**Task item:**
Once the line containing "- **The rivals.**" is found, please set it down along with each following line, exactly, to the end of the material.

** Opening Provided data block **

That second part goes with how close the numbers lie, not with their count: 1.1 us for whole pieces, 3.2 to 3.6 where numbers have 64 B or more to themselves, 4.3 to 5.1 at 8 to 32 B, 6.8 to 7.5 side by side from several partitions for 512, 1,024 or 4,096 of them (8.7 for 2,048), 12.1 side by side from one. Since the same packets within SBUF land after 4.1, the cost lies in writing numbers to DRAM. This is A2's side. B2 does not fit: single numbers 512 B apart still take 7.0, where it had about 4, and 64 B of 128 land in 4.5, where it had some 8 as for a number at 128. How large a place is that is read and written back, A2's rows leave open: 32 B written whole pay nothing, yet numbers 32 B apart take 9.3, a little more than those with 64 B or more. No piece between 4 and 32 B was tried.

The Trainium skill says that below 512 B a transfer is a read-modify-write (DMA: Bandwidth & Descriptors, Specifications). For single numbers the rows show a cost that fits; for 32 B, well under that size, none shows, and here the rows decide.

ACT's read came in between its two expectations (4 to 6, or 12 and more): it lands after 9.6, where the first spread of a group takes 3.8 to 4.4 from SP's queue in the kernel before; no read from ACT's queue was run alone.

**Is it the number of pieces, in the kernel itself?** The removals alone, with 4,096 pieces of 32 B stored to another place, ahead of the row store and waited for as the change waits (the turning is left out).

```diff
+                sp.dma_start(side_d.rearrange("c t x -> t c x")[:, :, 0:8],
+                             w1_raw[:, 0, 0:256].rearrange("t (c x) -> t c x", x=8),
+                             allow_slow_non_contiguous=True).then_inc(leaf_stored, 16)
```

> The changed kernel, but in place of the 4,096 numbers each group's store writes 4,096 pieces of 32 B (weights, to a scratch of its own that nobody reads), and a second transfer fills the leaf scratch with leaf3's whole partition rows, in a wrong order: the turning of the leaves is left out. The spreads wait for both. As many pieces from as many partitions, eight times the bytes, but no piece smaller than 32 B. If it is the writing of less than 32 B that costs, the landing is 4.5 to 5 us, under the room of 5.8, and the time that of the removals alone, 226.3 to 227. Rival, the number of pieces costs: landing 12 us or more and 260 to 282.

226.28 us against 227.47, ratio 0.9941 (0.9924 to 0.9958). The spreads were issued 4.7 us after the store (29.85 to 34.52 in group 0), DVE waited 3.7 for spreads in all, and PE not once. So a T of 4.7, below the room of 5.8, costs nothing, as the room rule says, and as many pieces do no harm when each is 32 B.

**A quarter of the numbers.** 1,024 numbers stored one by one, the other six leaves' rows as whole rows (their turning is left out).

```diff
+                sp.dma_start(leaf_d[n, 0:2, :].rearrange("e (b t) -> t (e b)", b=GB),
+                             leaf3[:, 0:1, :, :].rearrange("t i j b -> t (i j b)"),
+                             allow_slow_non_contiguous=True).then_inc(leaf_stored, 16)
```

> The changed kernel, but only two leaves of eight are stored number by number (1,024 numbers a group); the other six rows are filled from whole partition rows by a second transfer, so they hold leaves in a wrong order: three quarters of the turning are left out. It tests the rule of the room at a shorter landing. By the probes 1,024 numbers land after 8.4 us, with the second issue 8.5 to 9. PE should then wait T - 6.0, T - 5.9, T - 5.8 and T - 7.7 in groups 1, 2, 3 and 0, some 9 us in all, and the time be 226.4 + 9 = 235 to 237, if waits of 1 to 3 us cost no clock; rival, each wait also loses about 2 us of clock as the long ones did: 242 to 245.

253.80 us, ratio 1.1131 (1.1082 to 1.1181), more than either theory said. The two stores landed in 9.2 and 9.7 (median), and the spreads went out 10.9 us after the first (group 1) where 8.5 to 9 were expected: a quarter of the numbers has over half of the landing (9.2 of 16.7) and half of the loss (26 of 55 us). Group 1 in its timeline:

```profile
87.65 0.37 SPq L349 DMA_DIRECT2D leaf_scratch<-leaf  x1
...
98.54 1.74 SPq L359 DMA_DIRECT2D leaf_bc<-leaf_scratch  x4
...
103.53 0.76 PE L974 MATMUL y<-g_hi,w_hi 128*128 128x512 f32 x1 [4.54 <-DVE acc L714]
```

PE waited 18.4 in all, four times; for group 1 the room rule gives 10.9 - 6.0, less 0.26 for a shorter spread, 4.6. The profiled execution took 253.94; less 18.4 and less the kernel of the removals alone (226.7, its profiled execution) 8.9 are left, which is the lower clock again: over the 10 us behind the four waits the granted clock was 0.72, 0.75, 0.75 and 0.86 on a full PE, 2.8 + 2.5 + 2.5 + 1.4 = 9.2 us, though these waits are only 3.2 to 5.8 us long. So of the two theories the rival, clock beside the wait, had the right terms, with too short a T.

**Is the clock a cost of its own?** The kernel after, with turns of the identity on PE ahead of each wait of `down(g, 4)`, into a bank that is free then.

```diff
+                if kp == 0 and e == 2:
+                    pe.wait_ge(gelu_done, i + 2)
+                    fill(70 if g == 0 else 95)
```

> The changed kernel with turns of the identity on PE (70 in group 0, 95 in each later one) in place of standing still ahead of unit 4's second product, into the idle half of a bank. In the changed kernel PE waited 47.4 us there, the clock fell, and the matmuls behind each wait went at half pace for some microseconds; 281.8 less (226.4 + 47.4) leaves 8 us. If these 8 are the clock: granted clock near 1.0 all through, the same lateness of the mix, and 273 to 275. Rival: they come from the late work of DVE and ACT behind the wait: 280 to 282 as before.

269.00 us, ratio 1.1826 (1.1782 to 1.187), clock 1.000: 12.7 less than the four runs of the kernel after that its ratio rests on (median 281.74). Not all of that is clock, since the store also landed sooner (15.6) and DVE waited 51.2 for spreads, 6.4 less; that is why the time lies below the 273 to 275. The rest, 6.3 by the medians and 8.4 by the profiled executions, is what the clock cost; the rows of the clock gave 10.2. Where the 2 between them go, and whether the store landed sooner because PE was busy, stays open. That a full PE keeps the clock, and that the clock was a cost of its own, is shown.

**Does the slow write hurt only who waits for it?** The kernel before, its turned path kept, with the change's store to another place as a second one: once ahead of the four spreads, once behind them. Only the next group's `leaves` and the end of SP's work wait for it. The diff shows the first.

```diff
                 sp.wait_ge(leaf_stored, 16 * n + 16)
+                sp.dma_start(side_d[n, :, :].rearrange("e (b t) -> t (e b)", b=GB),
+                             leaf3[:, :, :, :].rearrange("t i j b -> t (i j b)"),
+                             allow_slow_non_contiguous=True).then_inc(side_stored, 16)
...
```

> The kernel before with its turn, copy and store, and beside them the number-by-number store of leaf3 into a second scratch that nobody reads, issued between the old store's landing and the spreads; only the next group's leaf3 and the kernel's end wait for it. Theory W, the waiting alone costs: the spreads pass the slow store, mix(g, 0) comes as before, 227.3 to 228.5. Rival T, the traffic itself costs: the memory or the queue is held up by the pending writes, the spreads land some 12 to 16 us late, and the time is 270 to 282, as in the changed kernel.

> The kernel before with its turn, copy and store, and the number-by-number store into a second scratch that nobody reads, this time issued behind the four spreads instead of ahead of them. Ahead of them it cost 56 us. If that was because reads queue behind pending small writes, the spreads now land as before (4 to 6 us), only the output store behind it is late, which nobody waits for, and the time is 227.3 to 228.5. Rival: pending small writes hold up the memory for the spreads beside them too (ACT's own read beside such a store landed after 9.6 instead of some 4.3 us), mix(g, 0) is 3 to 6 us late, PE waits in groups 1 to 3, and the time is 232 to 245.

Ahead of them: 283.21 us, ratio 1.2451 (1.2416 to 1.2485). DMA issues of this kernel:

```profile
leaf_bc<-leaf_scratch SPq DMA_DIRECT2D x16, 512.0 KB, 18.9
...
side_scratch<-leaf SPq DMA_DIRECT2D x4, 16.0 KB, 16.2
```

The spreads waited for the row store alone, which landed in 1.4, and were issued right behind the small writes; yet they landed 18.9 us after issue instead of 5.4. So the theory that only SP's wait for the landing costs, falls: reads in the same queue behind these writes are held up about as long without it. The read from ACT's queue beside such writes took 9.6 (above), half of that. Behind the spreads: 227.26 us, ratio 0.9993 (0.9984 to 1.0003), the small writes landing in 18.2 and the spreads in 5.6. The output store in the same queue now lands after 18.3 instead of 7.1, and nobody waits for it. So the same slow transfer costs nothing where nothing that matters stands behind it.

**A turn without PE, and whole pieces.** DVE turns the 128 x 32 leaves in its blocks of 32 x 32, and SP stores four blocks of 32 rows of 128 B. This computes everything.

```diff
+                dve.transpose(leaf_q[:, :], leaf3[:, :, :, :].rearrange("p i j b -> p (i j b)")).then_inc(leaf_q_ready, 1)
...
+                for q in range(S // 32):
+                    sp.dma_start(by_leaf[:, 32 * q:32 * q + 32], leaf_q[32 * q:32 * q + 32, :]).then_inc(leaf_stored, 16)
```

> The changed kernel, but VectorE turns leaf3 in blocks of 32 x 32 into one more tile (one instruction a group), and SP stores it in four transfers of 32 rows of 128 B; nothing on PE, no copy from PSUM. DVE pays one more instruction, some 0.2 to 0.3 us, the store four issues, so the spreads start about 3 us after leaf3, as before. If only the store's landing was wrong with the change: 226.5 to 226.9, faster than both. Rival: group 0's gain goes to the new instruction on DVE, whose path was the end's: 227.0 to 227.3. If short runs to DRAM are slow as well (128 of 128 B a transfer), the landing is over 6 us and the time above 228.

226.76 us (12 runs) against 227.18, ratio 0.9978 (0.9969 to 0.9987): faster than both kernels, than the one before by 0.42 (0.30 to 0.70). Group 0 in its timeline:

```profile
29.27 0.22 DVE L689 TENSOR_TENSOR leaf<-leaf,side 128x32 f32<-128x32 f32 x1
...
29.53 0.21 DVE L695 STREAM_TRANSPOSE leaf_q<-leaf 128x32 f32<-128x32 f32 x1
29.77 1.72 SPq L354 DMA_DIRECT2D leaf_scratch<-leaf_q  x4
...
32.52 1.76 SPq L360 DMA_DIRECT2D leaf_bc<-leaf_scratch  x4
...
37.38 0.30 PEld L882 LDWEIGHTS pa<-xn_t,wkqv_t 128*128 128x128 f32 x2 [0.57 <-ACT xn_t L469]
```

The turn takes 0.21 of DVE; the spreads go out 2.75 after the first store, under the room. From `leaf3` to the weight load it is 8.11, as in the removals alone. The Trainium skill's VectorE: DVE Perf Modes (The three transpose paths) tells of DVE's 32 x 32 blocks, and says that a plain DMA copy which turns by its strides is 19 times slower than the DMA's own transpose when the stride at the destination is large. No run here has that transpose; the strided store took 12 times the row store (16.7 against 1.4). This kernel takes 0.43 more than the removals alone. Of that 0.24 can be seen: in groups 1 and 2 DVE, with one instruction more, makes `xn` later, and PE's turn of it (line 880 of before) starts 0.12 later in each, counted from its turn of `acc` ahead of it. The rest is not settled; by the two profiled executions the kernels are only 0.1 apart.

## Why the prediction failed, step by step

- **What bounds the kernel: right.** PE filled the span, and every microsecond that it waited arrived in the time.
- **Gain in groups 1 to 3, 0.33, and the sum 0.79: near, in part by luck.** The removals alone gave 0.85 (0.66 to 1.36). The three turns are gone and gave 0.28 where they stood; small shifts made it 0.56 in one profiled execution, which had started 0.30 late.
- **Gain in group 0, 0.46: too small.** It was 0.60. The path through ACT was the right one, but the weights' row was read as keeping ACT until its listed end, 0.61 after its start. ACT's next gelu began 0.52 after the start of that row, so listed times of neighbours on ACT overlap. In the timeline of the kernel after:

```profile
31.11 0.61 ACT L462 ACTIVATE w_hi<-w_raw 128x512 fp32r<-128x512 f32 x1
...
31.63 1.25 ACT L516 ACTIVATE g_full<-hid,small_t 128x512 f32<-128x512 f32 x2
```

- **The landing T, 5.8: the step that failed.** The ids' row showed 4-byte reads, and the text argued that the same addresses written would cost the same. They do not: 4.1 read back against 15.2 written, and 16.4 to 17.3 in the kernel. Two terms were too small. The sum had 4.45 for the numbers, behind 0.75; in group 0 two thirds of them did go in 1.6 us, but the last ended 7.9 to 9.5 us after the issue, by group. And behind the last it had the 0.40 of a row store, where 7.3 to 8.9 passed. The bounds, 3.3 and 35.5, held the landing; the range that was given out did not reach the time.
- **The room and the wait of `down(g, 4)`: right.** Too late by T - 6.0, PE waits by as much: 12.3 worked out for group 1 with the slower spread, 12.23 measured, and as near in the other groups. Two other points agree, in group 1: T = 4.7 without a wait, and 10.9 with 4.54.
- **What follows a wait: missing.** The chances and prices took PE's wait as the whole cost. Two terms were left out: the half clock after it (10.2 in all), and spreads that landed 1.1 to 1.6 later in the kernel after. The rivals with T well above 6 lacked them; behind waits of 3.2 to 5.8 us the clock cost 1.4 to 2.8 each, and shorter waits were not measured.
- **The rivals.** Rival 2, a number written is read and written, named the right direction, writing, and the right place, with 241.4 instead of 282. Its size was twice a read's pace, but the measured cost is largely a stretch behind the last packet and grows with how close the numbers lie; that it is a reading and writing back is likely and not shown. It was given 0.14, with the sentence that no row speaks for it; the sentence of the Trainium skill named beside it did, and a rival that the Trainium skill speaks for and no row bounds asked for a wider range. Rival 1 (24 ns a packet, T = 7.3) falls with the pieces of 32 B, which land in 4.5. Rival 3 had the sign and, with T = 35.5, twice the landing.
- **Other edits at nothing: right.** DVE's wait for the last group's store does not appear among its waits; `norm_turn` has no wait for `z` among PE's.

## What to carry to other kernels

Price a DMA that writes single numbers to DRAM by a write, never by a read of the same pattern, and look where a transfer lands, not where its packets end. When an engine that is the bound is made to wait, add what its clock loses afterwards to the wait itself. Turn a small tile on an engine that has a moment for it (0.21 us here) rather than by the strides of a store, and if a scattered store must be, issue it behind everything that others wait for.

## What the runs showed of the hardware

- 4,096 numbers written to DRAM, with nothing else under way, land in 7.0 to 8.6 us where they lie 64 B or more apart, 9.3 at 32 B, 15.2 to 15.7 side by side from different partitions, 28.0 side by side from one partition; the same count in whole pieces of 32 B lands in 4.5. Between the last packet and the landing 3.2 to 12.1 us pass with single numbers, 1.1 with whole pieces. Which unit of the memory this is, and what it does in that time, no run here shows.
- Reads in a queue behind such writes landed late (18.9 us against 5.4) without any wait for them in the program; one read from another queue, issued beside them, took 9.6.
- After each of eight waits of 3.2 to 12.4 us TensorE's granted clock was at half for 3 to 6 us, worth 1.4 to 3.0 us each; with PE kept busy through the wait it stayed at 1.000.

** Closing Provided data block **

**Output:**
- **The rivals.** Rival 2, a number written is read and written, named the right direction, writing, and the right place, with 241.4 instead of 282. Its size was twice a read's pace, but the measured cost is largely a stretch behind the last packet and grows with how close the numbers lie; that it is a reading and writing back is likely and not shown. It was given 0.14, with the sentence that no row speaks for it; the sentence of the Trainium skill named beside it did, and a rival that the Trainium skill speaks for and no row bounds asked for a wider range. Rival 1 (24 ns a packet, T = 7.3) falls with the pieces of 32 B, which land in 4.5. Rival 3 had the sign and, with T = 35.5, twice the landing.
- **Other edits at nothing: right.** DVE's wait for the last group's store does not appear among its waits; `norm_turn` has no wait for `z` among PE's.

## What to carry to other kernels

Price a DMA that writes single numbers to DRAM by a write, never by a read of the same pattern, and look where a transfer lands, not where its packets end. When an engine that is the bound is made to wait, add what its clock loses afterwards to the wait itself. Turn a small tile on an engine that has a moment for it (0.21 us here) rather than by the strides of a store, and if a scattered store must be, issue it behind everything that others wait for.

## What the runs showed of the hardware

- 4,096 numbers written to DRAM, with nothing else under way, land in 7.0 to 8.6 us where they lie 64 B or more apart, 9.3 at 32 B, 15.2 to 15.7 side by side from different partitions, 28.0 side by side from one partition; the same count in whole pieces of 32 B lands in 4.5. Between the last packet and the landing 3.2 to 12.1 us pass with single numbers, 1.1 with whole pieces. Which unit of the memory this is, and what it does in that time, no run here shows.
- Reads in a queue behind such writes landed late (18.9 us against 5.4) without any wait for them in the program; one read from another queue, issued beside them, took 9.6.
- After each of eight waits of 3.2 to 12.4 us TensorE's granted clock was at half for 3 to 6 us, worth 1.4 to 3.0 us each; with PE kept busy through the wait it stayed at 1.000.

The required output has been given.